Lagrange points are points in the standard orbit of 2 bodies (usually one massive like the sun and one smaller like the Earth), where a third body will form a stable orbit.

Lagrange points

A simple lagrange L3 orbit can be produced by adding a large static body at the origin and two smaller bodies at either side with velocity in the opposite directions:

bodies[0].mass = 100;
bodies[0].position = Vector<2>(0, 0);
bodies[0].velocity = Vector<2>(0, 0);
bodies[1].mass = 1;
bodies[1].position = Vector<2>(0, 4);
bodies[1].velocity = Vector<2>(5, 0);
bodies[2].mass = 1;
bodies[2].position = Vector<2>(0, -4);
bodies[2].velocity = Vector<2>(-5, 0);

Figure 8 Orbit

Three equal bodies can be arranged to orbit in a figure of 8. The starting positions of the bodies should be on a line and equal distance from each other.
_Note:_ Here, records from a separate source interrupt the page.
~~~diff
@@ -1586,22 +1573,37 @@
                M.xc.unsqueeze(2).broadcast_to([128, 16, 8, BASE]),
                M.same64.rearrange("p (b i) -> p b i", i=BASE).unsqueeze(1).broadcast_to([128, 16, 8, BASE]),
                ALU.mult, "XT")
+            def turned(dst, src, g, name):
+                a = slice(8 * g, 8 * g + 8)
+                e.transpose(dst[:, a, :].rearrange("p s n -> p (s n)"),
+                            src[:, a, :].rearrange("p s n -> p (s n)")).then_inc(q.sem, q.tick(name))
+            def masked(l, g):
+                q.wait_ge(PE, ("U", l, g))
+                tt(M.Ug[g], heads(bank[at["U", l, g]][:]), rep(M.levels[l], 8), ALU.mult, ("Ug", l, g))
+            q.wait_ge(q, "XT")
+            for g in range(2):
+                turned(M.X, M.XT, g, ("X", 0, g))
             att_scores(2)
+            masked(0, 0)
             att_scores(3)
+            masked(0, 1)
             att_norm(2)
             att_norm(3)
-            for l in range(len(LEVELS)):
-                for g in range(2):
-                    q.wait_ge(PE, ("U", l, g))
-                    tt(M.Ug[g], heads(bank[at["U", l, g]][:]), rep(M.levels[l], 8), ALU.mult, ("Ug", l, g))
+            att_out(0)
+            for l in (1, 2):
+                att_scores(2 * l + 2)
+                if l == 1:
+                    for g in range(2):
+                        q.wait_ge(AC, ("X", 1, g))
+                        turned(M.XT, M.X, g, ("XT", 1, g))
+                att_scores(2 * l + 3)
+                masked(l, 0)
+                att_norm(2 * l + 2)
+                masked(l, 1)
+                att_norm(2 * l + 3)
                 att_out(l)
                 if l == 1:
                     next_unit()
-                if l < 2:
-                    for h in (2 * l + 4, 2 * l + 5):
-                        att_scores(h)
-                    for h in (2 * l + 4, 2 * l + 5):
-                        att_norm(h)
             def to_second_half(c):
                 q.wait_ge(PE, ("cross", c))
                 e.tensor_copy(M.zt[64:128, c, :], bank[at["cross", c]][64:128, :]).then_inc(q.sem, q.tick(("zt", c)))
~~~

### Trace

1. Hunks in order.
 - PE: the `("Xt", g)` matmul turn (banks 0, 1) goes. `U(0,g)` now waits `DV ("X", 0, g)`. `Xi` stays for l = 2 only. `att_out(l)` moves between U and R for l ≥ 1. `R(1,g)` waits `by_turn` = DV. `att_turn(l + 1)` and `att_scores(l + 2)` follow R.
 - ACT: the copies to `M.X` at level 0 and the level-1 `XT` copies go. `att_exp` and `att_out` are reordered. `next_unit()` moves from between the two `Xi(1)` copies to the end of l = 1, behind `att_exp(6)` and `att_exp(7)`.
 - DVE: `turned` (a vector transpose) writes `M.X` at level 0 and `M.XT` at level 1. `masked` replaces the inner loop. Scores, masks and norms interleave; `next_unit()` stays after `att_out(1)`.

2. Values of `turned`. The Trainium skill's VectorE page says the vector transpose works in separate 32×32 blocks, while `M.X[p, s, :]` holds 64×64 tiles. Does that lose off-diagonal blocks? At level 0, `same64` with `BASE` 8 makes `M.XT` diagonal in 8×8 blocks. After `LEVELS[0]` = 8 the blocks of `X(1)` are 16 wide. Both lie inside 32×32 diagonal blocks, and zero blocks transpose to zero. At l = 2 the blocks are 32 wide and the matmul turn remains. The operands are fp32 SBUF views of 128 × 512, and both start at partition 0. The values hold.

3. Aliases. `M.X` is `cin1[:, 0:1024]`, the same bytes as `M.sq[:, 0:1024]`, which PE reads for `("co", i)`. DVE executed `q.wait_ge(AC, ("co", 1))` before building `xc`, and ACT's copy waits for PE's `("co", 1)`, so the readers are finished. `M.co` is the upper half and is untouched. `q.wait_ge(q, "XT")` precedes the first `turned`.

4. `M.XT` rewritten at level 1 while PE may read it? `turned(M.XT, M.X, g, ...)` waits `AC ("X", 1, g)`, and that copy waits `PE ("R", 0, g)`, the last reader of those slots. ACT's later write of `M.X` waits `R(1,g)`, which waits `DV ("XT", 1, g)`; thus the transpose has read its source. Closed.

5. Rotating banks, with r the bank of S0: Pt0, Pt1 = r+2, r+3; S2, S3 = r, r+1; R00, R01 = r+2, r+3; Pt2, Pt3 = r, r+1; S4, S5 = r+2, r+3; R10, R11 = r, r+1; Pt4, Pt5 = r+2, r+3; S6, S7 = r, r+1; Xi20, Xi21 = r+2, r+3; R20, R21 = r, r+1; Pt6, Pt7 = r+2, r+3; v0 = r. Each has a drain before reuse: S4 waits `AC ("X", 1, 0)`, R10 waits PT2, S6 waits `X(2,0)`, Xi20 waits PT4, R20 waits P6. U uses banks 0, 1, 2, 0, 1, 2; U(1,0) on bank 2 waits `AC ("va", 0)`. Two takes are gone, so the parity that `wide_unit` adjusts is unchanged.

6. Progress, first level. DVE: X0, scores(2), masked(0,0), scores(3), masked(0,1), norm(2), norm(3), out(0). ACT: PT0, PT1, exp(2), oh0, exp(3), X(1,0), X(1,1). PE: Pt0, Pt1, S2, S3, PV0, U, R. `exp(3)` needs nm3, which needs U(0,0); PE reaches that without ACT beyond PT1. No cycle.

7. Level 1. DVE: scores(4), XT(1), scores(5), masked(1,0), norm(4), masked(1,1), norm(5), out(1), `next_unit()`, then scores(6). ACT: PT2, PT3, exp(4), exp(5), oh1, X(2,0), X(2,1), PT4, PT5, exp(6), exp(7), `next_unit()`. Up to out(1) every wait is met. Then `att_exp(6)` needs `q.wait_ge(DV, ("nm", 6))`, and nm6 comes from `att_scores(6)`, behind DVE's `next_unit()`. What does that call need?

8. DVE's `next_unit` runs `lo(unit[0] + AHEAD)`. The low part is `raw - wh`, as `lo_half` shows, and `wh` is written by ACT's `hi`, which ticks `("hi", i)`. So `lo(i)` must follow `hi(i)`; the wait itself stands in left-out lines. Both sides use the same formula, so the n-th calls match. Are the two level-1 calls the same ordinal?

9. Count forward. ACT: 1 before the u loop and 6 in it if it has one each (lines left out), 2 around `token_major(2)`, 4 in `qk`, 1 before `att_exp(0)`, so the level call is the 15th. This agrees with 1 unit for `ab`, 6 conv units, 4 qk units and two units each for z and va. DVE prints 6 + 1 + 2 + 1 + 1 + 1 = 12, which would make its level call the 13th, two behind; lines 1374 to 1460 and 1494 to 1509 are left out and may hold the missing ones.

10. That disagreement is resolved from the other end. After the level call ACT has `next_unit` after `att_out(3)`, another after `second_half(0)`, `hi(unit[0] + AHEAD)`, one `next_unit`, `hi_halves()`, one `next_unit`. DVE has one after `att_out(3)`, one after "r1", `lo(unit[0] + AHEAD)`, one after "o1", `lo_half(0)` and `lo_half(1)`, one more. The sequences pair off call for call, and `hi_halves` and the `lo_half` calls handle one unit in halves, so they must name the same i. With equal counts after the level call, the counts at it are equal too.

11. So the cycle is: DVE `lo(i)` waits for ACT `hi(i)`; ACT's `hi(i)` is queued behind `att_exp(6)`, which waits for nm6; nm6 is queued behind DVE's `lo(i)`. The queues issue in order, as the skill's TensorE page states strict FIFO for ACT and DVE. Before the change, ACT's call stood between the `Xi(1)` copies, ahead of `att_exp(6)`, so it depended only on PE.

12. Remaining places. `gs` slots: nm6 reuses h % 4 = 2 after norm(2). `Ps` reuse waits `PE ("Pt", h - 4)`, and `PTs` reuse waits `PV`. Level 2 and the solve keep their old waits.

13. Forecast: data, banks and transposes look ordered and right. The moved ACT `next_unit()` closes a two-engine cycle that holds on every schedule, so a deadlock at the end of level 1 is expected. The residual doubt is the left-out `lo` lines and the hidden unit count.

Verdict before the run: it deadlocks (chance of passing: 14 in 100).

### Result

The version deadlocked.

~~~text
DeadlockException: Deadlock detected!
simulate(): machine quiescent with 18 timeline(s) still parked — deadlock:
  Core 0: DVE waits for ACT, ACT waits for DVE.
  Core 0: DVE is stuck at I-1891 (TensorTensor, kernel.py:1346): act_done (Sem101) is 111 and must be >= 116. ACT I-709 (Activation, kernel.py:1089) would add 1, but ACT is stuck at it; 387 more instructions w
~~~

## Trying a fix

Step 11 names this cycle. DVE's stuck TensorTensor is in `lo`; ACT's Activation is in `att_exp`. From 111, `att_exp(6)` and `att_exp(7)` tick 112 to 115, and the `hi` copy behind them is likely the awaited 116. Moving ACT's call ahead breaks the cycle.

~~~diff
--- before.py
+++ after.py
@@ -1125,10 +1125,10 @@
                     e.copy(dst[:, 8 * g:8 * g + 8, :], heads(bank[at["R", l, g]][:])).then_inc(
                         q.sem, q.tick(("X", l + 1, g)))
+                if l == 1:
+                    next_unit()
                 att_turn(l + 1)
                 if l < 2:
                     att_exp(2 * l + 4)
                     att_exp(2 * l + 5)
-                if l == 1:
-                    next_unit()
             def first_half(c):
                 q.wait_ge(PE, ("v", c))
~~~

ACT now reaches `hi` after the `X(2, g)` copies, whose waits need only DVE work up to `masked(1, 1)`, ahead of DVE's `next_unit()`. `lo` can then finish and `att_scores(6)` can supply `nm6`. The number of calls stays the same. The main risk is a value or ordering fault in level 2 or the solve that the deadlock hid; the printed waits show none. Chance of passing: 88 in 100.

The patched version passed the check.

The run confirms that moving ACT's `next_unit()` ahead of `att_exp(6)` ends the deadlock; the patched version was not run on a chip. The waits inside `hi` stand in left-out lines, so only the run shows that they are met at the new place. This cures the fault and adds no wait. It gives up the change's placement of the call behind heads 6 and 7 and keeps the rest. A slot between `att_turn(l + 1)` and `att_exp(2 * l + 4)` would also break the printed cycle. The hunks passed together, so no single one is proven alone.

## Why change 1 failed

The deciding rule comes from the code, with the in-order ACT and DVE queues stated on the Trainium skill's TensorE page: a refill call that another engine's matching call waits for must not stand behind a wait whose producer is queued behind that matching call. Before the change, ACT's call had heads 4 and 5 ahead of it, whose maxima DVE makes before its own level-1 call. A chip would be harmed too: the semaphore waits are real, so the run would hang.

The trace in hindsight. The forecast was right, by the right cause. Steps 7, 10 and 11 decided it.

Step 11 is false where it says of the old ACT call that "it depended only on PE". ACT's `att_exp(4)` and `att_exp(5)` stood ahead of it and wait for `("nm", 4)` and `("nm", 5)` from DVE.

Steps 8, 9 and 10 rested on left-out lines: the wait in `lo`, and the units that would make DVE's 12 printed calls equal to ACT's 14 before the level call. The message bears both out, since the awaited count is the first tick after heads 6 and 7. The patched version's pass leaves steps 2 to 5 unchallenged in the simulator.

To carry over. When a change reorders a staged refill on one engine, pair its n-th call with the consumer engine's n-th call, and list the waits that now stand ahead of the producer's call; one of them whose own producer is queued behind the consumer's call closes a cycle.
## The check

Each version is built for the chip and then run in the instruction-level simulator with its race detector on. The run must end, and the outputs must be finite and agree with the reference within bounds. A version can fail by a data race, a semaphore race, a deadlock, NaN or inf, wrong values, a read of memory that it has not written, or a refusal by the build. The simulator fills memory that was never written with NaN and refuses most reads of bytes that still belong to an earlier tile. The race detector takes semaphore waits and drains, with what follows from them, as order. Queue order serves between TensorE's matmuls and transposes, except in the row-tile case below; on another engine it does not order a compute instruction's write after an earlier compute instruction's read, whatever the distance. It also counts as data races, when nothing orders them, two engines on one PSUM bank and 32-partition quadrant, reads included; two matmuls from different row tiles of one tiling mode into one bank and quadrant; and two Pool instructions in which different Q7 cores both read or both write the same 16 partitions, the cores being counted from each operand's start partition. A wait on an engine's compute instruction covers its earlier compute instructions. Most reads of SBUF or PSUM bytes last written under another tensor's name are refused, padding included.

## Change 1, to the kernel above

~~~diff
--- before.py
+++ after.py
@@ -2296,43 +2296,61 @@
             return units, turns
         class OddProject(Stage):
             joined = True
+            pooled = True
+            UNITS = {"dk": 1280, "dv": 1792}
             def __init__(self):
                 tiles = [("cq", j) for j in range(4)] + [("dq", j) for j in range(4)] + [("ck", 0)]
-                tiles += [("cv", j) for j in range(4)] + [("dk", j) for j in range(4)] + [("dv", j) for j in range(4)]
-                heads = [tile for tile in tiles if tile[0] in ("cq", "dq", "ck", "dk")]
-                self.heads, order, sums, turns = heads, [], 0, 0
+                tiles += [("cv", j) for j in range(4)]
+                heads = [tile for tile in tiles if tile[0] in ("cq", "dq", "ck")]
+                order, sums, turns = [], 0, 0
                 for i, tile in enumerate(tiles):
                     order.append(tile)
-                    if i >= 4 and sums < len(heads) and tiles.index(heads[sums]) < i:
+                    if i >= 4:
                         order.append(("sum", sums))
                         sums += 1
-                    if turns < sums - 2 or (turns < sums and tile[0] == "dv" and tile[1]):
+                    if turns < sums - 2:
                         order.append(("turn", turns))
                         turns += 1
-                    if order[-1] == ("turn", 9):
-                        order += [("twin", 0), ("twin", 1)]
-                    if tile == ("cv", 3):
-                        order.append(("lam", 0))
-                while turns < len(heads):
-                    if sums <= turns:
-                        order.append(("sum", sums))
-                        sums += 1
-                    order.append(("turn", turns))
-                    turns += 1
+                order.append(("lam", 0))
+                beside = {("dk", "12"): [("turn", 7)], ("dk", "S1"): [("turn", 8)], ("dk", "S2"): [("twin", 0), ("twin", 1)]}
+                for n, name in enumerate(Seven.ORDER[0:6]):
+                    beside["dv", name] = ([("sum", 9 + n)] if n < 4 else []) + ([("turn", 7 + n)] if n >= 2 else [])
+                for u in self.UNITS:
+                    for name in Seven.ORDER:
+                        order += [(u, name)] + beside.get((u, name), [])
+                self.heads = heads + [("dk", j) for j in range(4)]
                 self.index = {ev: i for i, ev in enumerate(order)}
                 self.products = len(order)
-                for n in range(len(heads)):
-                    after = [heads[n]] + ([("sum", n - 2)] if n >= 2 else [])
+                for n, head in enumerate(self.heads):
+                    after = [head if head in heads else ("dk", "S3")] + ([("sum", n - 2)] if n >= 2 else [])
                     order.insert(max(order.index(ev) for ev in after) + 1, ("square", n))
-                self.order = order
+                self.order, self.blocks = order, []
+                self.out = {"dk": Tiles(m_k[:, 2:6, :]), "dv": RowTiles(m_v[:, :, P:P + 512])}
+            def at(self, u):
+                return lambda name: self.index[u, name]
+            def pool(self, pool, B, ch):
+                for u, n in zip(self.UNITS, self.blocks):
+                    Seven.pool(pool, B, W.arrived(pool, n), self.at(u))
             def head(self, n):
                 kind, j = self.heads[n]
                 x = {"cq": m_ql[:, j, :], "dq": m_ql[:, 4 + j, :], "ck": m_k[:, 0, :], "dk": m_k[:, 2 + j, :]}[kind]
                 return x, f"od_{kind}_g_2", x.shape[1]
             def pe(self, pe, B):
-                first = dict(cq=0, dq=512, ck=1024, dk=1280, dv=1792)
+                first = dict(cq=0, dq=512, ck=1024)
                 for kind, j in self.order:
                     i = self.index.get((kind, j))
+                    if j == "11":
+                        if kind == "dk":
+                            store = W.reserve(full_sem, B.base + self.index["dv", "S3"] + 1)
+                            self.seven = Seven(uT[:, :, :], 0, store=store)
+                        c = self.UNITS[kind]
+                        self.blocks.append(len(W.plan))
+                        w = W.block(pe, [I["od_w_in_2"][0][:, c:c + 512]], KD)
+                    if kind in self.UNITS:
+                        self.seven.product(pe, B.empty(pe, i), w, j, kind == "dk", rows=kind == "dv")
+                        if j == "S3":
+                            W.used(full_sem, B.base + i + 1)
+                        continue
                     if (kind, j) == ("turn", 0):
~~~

The initial velocity vector of the centre body should be twice the magnitude and in the exact opposite direction of the outer bodies:

Figure 8 orbit

A handy function can be written to create a system like this.

void ThreeBody::initEqualInlineSystem(int mass, Vector<2> velocity) {
    bodies[0].mass = mass;
    bodies[0].position = Vector<2>(-1, 0) * mass;
    bodies[0].velocity = velocity;
    bodies[1].mass = mass;
    bodies[1].position = Vector<2>(1, 0) * mass;
    bodies[1].velocity = velocity;
    bodies[2].mass = mass;
    bodies[2].position = Vector<2>(0, 0) * mass;
    bodies[2].velocity = velocity * -2; // opposite and equal to other 2 velocities
}

Then we can experiment with different velocity directions. e.g. The following vector generates a stable figure of 8:

ThreeBody::initEqualInlineSystem(4, Vector<2>(0.347111, 0.532728));

And a more chaotic, but still stable, system is created with:

ThreeBody::initEqualInlineSystem(4, Vector<2>(0.210832, 0.51741));

Broucke Orbit

A Broucke orbit looks like two bodies orbitings each other, which in turn are orbiting around a third body in a larger orbit.

Broucke orbit

Symmetrical stable version:

bodies[0].mass = 4;
bodies[0].position = Vector<2>(0.336130095, 0) * 4;
bodies[0].velocity = Vector<2>(0, 1.532431537);
bodies[1].mass = 4;
bodies[1].position = Vector<2>(0.7699893804, 0) * 4;
bodies[1].velocity = Vector<2>(0, -0.6287350978);
bodies[2].mass = 4;
bodies[2].position = Vector<2>(-1.1061194753, 0) * 4;
bodies[2].velocity = Vector<2>(0, -0.9036964391);

Asymmetrical stable version:

bodies[0].mass = 4;
bodies[0].position = Vector<2>(-2.855484,-0.099324);
bodies[0].velocity = Vector<2>(-0.14822,-0.47005);
bodies[1].mass = 4;
bodies[1].position = Vector<2>(-1.785072,0.406224);
bodies[1].velocity = Vector<2>(-1.47620,1.02377);
bodies[2].mass = 4;
bodies[2].position = Vector<2>(4.640556,-0.306904);
bodies[2].velocity = Vector<2>(-0.20557,1.39997);

More complex stable orbits can be created, but these tend to destabilise over a short time due to errors introduced by the approximate nature of the Euler method used.

Possible Improvements

Because of the low accuracy of the integration method used, it may not be possible to simulate some of the more complex orbits with them becoming unstable quickly. One possible way of improving the accuracy is to use an adaptive time step. Since the bodies tend to travel faster when closer together we could try reducing the time step when the bodies are closer together.

Another thing we could do if we are interested in keeping an orbit stable is to reset the simulation to the exact initial conditions after we know that one complete orbit should have been made. This would prevent the second ‘lap’ of the orbit from being slightly different to the first and building up error over time.